Please state how many lines in the records below contain the word "bhqk", giving only the number.
[PROVIDED MATERIAL — start]
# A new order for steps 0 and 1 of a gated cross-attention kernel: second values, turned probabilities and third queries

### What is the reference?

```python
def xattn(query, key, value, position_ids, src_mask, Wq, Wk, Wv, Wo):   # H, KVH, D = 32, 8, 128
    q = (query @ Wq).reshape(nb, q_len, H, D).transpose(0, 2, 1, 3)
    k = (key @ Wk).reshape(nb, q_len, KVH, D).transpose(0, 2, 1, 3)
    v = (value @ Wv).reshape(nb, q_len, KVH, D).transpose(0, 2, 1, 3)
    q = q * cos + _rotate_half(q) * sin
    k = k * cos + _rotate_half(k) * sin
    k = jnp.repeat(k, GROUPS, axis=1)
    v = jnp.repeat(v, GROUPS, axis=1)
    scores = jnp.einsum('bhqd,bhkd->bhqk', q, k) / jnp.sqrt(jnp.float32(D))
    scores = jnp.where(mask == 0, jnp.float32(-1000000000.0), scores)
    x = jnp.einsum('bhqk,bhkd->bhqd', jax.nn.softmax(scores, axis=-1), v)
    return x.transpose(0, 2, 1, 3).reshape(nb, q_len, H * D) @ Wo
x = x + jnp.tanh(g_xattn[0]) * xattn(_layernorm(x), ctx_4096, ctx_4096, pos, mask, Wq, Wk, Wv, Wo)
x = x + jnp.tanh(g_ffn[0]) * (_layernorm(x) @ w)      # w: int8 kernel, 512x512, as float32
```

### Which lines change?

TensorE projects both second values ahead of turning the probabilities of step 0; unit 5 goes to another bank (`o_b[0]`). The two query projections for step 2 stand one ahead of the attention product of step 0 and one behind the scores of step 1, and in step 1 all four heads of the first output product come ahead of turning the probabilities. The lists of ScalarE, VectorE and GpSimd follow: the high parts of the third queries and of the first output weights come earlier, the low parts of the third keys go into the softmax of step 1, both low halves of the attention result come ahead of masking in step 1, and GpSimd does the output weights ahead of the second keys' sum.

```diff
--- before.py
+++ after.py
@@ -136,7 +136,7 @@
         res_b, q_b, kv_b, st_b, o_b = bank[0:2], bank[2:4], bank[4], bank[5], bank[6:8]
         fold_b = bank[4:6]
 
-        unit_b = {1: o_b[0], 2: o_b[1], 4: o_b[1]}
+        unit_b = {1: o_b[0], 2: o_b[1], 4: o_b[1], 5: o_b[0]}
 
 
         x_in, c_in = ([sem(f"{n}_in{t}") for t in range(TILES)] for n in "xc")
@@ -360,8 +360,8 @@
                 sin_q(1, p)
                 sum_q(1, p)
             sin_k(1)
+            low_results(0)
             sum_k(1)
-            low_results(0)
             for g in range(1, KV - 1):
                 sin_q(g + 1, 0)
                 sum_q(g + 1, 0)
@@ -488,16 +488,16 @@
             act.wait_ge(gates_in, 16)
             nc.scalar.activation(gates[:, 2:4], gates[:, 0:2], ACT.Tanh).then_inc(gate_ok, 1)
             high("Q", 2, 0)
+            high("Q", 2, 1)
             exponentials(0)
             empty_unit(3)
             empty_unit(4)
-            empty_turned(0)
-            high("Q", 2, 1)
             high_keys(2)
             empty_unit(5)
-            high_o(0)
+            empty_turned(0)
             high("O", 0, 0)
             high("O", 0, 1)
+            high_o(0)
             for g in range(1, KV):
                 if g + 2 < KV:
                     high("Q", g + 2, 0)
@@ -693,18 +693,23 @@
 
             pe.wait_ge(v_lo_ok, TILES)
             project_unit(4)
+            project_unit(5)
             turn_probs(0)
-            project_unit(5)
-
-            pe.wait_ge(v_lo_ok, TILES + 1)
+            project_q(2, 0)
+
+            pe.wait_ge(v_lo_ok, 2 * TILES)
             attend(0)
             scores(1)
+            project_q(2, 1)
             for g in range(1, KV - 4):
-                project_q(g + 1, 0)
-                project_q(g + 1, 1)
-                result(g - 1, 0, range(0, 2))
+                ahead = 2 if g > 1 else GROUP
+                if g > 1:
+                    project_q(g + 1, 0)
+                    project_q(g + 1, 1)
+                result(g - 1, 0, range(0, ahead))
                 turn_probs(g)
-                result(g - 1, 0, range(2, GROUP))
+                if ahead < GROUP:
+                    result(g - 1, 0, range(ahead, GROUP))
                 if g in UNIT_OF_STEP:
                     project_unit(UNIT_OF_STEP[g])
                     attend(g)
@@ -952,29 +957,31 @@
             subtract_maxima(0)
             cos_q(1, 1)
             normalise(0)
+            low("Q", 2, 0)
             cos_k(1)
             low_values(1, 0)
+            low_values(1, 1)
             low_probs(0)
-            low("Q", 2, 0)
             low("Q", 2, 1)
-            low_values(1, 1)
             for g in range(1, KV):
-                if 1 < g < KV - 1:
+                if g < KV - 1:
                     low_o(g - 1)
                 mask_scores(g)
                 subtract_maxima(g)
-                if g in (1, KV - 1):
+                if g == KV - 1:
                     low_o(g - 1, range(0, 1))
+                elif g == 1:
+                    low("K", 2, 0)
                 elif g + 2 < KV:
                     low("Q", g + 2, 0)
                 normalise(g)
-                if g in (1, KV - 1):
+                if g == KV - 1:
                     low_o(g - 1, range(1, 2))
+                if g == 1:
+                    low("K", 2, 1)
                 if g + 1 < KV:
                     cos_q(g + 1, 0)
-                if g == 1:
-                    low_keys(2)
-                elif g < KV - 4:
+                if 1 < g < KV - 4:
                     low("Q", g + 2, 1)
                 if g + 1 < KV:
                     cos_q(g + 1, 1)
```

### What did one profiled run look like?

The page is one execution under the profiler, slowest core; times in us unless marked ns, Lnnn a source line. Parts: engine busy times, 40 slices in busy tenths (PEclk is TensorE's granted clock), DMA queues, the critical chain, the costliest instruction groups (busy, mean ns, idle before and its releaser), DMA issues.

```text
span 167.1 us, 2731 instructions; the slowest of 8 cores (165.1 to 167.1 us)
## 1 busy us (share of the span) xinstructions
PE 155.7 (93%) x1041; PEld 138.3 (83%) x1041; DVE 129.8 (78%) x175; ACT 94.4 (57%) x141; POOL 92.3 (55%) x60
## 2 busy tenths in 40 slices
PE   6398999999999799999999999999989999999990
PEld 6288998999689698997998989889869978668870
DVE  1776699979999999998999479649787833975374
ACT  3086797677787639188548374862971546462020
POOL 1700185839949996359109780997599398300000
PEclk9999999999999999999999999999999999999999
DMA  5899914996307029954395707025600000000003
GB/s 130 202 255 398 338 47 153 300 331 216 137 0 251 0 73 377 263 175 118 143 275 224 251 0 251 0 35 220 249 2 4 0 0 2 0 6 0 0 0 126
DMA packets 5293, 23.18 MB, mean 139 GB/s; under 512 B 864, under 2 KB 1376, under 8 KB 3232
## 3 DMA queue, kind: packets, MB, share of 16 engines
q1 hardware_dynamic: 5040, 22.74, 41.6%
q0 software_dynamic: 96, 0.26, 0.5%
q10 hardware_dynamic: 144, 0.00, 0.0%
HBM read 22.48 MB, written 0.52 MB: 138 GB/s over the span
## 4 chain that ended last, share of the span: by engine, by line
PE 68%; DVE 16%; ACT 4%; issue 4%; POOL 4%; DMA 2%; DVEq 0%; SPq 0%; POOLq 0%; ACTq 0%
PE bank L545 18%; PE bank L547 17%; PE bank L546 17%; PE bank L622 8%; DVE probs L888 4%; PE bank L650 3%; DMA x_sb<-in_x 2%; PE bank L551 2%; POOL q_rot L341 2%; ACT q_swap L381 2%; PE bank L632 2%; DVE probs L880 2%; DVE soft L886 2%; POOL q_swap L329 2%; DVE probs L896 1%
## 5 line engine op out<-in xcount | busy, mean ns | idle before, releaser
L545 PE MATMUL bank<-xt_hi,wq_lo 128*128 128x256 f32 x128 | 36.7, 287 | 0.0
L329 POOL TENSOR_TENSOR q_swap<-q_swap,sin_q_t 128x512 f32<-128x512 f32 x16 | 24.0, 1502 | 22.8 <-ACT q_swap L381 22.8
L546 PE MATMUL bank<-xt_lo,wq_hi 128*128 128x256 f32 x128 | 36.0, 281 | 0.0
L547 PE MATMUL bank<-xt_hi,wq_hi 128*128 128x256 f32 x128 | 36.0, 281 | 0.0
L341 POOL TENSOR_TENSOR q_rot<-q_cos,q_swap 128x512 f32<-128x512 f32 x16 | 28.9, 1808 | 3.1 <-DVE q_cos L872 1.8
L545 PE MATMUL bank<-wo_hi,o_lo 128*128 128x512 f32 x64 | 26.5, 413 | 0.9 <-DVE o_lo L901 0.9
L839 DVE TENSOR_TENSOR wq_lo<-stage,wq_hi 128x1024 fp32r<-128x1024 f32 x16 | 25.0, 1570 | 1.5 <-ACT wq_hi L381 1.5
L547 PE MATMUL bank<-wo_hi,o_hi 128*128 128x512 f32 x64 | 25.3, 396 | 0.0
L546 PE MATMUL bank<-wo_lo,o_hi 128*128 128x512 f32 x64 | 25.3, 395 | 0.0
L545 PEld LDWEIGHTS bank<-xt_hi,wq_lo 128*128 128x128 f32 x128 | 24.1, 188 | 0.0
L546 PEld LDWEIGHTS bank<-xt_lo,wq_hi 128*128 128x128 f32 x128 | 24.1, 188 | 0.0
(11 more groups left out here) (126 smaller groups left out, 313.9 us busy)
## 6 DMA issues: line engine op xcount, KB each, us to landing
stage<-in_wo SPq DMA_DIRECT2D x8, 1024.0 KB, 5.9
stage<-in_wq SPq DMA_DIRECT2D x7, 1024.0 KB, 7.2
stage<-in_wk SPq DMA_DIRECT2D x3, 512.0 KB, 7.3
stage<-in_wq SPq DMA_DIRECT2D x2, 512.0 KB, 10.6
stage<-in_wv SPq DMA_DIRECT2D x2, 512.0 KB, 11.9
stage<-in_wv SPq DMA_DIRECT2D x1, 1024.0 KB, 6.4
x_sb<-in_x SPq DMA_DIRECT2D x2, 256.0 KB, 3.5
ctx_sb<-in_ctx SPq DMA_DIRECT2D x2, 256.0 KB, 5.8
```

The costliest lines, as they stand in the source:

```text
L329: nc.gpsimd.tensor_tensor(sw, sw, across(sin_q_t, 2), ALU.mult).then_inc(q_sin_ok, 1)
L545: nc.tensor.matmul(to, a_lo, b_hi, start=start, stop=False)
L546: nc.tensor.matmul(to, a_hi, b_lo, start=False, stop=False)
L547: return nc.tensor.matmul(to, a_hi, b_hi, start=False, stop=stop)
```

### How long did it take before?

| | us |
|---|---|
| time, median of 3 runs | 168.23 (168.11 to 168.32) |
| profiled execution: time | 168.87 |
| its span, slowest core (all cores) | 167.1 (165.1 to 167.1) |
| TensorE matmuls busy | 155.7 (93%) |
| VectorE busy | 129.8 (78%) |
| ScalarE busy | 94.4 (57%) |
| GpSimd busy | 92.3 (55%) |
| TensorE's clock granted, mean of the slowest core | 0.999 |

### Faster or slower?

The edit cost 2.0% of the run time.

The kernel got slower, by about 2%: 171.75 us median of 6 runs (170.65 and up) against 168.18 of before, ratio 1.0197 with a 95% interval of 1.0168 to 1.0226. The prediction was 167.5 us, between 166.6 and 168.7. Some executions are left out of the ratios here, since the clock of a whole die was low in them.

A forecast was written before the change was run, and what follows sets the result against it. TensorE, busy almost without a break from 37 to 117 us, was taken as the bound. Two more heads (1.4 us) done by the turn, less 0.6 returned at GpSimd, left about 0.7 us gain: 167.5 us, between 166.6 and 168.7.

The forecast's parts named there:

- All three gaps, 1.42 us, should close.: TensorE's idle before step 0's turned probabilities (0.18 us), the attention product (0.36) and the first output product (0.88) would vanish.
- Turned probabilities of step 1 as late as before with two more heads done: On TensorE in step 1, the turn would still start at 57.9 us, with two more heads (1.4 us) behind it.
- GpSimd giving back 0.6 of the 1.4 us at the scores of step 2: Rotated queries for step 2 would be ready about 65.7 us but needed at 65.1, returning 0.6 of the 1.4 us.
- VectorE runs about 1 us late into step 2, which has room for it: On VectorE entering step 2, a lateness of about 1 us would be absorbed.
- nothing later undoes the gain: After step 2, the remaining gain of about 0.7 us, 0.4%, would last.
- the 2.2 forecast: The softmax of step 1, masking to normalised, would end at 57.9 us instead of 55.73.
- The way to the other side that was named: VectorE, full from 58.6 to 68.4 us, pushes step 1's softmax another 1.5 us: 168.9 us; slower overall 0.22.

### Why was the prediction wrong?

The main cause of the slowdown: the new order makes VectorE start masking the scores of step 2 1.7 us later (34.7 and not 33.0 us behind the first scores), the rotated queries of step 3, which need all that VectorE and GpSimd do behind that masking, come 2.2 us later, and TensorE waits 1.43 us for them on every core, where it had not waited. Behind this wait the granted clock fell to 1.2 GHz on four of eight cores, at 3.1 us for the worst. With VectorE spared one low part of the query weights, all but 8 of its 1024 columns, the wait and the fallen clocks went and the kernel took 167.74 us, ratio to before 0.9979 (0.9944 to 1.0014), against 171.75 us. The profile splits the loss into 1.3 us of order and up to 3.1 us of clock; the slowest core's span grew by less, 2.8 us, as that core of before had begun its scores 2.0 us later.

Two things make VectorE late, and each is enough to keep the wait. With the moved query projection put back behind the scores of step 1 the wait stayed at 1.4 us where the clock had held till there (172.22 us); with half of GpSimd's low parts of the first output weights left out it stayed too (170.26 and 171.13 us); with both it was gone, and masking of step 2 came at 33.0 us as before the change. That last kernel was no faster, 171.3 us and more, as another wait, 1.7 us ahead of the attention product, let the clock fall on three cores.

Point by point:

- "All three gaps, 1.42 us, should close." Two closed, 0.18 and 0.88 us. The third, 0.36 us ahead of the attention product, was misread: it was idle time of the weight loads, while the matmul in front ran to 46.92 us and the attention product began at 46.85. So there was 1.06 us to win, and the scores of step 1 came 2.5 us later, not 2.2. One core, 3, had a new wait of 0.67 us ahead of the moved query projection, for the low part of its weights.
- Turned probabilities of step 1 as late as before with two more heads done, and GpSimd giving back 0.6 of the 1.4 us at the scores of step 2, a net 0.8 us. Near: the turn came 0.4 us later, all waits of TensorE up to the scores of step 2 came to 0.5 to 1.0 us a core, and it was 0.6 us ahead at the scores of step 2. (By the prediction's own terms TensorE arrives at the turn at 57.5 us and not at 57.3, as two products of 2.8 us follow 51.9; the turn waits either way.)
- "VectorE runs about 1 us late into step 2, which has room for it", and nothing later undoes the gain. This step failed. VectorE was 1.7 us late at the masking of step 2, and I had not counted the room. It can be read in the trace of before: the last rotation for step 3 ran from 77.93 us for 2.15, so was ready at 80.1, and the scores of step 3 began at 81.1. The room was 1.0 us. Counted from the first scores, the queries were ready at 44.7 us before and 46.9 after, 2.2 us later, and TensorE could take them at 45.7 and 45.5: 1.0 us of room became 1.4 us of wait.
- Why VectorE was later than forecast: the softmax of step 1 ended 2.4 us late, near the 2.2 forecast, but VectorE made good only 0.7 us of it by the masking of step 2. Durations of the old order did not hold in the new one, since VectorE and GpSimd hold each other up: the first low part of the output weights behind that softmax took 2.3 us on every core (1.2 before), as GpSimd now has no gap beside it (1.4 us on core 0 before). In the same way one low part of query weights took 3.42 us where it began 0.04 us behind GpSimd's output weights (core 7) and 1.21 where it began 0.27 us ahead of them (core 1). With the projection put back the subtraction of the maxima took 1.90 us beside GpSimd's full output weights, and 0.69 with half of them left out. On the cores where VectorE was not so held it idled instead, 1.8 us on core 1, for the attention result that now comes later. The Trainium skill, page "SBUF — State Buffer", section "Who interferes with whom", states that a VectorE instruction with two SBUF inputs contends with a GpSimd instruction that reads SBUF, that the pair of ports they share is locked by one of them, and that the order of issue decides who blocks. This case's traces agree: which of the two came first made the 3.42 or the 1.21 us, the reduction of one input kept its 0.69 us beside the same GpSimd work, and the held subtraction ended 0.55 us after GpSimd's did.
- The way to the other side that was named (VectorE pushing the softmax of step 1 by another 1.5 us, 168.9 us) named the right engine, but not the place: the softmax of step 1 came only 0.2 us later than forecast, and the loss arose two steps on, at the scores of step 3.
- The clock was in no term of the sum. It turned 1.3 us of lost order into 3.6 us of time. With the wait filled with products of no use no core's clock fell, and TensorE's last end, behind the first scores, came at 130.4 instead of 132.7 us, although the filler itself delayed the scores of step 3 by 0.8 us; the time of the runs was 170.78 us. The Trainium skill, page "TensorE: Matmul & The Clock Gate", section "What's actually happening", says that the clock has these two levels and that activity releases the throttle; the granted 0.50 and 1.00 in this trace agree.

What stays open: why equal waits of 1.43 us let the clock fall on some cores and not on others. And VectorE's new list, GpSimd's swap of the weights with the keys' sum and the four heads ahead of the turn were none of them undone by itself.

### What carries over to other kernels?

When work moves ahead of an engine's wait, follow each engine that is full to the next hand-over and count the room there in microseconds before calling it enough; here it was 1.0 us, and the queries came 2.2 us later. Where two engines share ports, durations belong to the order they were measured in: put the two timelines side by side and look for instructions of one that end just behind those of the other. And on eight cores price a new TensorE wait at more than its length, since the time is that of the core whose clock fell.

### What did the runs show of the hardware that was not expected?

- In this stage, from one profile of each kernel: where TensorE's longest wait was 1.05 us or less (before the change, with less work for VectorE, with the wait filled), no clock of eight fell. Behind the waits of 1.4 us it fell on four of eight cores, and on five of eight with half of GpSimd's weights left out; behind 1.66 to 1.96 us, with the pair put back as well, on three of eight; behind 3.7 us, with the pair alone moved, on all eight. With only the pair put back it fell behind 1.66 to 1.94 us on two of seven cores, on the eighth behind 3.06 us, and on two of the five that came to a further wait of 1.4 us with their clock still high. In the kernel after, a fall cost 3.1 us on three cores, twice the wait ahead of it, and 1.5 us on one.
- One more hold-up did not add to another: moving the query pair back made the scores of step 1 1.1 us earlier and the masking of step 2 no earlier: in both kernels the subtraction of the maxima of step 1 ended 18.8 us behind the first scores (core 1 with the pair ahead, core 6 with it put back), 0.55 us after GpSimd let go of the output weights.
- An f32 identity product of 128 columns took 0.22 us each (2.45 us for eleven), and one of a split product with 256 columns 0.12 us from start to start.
[PROVIDED MATERIAL — finish]
OUTPUT OF THE EXERCISE: 2